== Activity ==
Locate the lines of the listing below that hold "left", then copy each of them.

________________

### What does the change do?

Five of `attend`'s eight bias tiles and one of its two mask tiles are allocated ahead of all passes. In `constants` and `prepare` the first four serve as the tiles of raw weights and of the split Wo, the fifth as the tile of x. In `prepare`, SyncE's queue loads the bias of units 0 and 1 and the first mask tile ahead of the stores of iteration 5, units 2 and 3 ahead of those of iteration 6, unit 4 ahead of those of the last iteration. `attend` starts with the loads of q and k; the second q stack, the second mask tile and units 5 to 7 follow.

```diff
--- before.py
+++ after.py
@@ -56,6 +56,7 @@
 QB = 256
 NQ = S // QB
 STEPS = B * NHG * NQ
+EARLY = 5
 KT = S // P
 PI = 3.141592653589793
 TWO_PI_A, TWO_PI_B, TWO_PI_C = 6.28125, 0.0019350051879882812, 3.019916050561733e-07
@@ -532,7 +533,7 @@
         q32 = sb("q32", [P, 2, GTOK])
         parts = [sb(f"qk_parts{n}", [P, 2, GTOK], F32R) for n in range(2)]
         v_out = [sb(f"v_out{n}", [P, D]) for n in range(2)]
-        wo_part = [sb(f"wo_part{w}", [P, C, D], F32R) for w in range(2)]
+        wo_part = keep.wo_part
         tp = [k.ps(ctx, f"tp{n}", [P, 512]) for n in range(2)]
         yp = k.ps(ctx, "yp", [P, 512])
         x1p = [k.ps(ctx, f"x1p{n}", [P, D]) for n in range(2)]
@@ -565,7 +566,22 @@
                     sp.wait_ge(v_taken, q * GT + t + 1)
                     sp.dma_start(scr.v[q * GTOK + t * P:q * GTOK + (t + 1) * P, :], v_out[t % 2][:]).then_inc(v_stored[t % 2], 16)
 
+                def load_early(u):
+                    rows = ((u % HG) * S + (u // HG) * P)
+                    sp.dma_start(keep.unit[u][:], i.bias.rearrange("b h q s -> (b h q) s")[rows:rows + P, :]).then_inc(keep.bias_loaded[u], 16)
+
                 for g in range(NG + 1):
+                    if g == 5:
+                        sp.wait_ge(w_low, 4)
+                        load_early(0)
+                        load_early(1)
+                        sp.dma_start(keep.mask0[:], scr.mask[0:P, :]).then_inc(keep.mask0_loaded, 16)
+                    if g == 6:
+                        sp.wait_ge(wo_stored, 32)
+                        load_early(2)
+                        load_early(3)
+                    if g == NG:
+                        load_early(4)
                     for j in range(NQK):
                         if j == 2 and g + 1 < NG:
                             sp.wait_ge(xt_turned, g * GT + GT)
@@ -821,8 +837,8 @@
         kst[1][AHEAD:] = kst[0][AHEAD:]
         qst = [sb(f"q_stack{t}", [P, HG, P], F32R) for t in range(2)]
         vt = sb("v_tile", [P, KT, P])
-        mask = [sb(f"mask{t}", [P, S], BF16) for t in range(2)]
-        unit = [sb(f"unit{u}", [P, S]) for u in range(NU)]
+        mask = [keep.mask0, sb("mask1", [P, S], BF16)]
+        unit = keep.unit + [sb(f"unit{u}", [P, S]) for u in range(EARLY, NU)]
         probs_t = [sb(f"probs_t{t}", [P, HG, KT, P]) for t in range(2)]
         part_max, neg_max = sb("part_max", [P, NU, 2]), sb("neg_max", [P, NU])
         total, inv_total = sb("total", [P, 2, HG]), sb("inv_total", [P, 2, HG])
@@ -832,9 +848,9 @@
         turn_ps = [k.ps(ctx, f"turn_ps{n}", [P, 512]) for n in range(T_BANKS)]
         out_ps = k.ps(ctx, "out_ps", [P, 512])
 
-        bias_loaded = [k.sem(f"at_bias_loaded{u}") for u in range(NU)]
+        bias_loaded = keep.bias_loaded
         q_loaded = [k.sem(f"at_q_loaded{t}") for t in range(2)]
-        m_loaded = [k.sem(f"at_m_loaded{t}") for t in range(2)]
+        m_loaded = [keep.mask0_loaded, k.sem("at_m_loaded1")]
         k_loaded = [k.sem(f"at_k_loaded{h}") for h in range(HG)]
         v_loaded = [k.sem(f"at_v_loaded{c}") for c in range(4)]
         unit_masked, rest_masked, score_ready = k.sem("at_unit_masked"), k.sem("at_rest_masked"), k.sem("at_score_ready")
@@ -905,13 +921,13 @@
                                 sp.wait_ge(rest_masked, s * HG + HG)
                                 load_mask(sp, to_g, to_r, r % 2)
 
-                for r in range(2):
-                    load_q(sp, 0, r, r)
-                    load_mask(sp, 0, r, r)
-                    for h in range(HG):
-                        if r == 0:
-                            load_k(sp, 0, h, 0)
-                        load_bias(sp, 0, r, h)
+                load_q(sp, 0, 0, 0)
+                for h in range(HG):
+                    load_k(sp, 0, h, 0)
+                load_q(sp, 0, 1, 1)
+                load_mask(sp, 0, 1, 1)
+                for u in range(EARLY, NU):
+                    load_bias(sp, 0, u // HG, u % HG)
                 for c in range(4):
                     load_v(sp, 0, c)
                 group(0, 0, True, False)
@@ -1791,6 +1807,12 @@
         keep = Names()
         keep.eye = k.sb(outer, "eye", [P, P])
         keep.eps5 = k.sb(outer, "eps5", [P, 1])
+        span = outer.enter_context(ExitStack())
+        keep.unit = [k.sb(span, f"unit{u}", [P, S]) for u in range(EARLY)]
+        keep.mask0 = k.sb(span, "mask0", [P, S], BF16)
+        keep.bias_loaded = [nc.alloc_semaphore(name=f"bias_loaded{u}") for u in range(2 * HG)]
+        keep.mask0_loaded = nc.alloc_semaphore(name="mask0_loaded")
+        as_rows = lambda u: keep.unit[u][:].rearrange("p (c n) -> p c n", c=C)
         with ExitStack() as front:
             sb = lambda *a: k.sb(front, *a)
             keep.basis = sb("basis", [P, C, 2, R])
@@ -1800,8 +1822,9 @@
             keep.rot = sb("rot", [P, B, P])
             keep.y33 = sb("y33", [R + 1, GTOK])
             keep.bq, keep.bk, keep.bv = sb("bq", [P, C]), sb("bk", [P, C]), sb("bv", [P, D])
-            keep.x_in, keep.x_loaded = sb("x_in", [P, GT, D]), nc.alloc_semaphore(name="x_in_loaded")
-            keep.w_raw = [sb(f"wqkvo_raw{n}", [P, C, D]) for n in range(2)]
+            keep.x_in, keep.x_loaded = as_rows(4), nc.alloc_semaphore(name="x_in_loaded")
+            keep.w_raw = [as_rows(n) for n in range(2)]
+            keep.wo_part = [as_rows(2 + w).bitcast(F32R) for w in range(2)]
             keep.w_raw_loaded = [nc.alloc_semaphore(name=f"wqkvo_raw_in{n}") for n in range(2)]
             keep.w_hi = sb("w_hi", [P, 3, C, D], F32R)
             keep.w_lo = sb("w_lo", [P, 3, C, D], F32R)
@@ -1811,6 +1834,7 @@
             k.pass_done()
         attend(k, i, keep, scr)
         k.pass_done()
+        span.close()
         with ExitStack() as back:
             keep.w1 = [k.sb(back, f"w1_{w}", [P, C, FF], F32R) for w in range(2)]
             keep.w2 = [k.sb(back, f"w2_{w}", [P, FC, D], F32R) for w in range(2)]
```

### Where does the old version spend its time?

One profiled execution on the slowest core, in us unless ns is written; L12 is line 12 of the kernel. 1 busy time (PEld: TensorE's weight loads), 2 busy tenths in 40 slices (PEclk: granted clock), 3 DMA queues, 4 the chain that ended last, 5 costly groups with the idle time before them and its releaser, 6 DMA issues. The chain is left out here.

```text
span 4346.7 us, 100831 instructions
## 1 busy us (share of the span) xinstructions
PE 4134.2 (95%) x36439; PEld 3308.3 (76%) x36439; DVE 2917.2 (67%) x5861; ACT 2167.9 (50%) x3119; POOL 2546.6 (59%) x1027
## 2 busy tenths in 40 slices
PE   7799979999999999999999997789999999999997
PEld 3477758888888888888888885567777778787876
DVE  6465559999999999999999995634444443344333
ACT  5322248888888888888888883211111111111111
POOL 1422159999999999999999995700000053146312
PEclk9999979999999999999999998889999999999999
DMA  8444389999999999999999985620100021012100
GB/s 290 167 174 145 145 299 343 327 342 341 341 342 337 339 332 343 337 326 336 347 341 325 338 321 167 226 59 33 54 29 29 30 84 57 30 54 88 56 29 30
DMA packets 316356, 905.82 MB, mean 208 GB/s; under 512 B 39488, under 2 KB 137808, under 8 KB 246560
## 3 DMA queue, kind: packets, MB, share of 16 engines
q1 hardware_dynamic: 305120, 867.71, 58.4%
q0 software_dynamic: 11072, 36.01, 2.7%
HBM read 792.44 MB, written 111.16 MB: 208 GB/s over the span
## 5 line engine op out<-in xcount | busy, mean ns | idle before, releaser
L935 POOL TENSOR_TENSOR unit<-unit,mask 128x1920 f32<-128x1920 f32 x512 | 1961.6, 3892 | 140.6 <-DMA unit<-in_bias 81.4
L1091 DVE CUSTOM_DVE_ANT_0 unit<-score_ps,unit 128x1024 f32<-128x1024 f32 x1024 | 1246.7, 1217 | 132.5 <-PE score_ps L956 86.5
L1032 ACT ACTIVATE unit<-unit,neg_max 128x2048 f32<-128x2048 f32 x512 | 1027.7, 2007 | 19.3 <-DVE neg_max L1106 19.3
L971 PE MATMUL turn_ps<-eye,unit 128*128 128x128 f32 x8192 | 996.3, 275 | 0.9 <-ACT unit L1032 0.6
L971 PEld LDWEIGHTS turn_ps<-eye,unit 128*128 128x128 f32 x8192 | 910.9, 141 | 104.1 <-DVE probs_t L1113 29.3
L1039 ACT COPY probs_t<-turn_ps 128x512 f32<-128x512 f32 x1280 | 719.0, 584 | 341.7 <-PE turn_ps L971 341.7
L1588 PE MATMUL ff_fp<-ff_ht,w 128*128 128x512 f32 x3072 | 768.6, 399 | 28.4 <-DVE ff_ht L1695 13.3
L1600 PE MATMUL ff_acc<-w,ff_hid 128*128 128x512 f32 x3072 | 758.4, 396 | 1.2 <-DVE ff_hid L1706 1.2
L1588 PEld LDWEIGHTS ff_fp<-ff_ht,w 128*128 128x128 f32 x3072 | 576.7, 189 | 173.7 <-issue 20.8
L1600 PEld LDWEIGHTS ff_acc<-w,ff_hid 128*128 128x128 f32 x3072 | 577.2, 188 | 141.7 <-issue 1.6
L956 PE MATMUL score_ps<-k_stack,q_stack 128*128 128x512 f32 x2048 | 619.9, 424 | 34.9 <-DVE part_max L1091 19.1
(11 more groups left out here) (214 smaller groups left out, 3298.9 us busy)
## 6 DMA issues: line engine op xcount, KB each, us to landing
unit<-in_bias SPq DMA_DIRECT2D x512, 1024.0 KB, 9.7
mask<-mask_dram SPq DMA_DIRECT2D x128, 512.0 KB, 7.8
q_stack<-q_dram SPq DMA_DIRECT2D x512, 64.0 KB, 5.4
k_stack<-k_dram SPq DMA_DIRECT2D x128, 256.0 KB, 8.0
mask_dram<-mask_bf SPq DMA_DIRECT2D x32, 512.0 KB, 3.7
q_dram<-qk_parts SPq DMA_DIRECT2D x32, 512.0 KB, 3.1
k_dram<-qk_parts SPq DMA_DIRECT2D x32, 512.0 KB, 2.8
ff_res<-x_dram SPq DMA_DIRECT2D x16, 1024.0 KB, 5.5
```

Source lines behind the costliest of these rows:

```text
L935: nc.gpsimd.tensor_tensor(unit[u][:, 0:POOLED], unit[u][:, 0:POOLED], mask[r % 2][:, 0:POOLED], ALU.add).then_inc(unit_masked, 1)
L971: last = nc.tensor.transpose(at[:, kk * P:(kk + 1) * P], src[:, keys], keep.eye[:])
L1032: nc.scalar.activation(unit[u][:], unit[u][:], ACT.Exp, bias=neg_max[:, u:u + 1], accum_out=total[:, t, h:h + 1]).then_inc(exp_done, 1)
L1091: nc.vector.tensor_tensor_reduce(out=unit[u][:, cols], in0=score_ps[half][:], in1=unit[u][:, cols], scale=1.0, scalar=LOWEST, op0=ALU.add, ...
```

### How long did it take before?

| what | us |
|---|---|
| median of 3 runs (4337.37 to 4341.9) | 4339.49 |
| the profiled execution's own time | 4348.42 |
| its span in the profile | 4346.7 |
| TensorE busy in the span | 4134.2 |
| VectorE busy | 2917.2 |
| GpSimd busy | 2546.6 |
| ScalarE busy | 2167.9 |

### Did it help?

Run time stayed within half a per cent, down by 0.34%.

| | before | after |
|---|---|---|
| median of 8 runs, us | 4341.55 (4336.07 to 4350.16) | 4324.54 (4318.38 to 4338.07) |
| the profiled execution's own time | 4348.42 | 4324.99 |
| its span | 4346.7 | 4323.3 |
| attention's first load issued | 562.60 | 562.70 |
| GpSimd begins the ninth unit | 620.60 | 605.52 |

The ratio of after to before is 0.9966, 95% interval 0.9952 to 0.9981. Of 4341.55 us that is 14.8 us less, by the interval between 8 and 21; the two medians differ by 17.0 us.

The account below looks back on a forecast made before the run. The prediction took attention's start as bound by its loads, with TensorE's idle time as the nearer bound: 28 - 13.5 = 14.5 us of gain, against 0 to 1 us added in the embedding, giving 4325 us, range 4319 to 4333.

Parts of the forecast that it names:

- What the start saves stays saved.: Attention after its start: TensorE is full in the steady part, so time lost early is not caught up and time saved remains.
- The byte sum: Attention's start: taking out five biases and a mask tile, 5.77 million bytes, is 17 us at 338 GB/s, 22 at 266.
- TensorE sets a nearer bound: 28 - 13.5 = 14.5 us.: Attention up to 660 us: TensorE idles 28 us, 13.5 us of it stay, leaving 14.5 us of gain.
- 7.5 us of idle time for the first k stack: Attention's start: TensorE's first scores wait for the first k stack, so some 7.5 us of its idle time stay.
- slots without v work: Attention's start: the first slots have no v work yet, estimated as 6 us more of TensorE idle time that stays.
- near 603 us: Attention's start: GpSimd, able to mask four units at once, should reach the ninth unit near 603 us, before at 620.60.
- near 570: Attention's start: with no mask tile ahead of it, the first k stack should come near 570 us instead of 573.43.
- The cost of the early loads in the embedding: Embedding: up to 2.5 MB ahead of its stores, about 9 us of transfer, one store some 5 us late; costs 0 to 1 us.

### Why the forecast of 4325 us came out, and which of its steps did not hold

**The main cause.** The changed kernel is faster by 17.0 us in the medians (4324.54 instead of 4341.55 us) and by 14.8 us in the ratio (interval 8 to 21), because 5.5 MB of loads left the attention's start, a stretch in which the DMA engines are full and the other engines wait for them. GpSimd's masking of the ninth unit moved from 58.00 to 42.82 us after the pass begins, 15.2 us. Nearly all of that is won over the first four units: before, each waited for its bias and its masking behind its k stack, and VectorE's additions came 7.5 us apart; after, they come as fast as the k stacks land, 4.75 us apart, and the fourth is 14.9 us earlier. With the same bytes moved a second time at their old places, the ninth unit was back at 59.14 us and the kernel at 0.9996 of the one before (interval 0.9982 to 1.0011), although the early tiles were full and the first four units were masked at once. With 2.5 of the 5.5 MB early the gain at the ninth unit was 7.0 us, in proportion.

________________

== Result ==
One profiled execution on the slowest core, in us unless ns is written; L12 is line 12 of the kernel. 1 busy time (PEld: TensorE's weight loads), 2 busy tenths in 40 slices (PEclk: granted clock), 3 DMA queues, 4 the chain that ended last, 5 costly groups with the idle time before them and its releaser, 6 DMA issues. The chain is left out here.
(11 more groups left out here) (214 smaller groups left out, 3298.9 us busy)
**The main cause.** The changed kernel is faster by 17.0 us in the medians (4324.54 instead of 4341.55 us) and by 14.8 us in the ratio (interval 8 to 21), because 5.5 MB of loads left the attention's start, a stretch in which the DMA engines are full and the other engines wait for them. GpSimd's masking of the ninth unit moved from 58.00 to 42.82 us after the pass begins, 15.2 us. Nearly all of that is won over the first four units: before, each waited for its bias and its masking behind its k stack, and VectorE's additions came 7.5 us apart; after, they come as fast as the k stacks land, 4.75 us apart, and the fourth is 14.9 us earlier. With the same bytes moved a second time at their old places, the ninth unit was back at 59.14 us and the kernel at 0.9996 of the one before (interval 0.9982 to 1.0011), although the early tiles were full and the first four units were masked at once. With 2.5 of the 5.5 MB early the gain at the ninth unit was 7.0 us, in proportion.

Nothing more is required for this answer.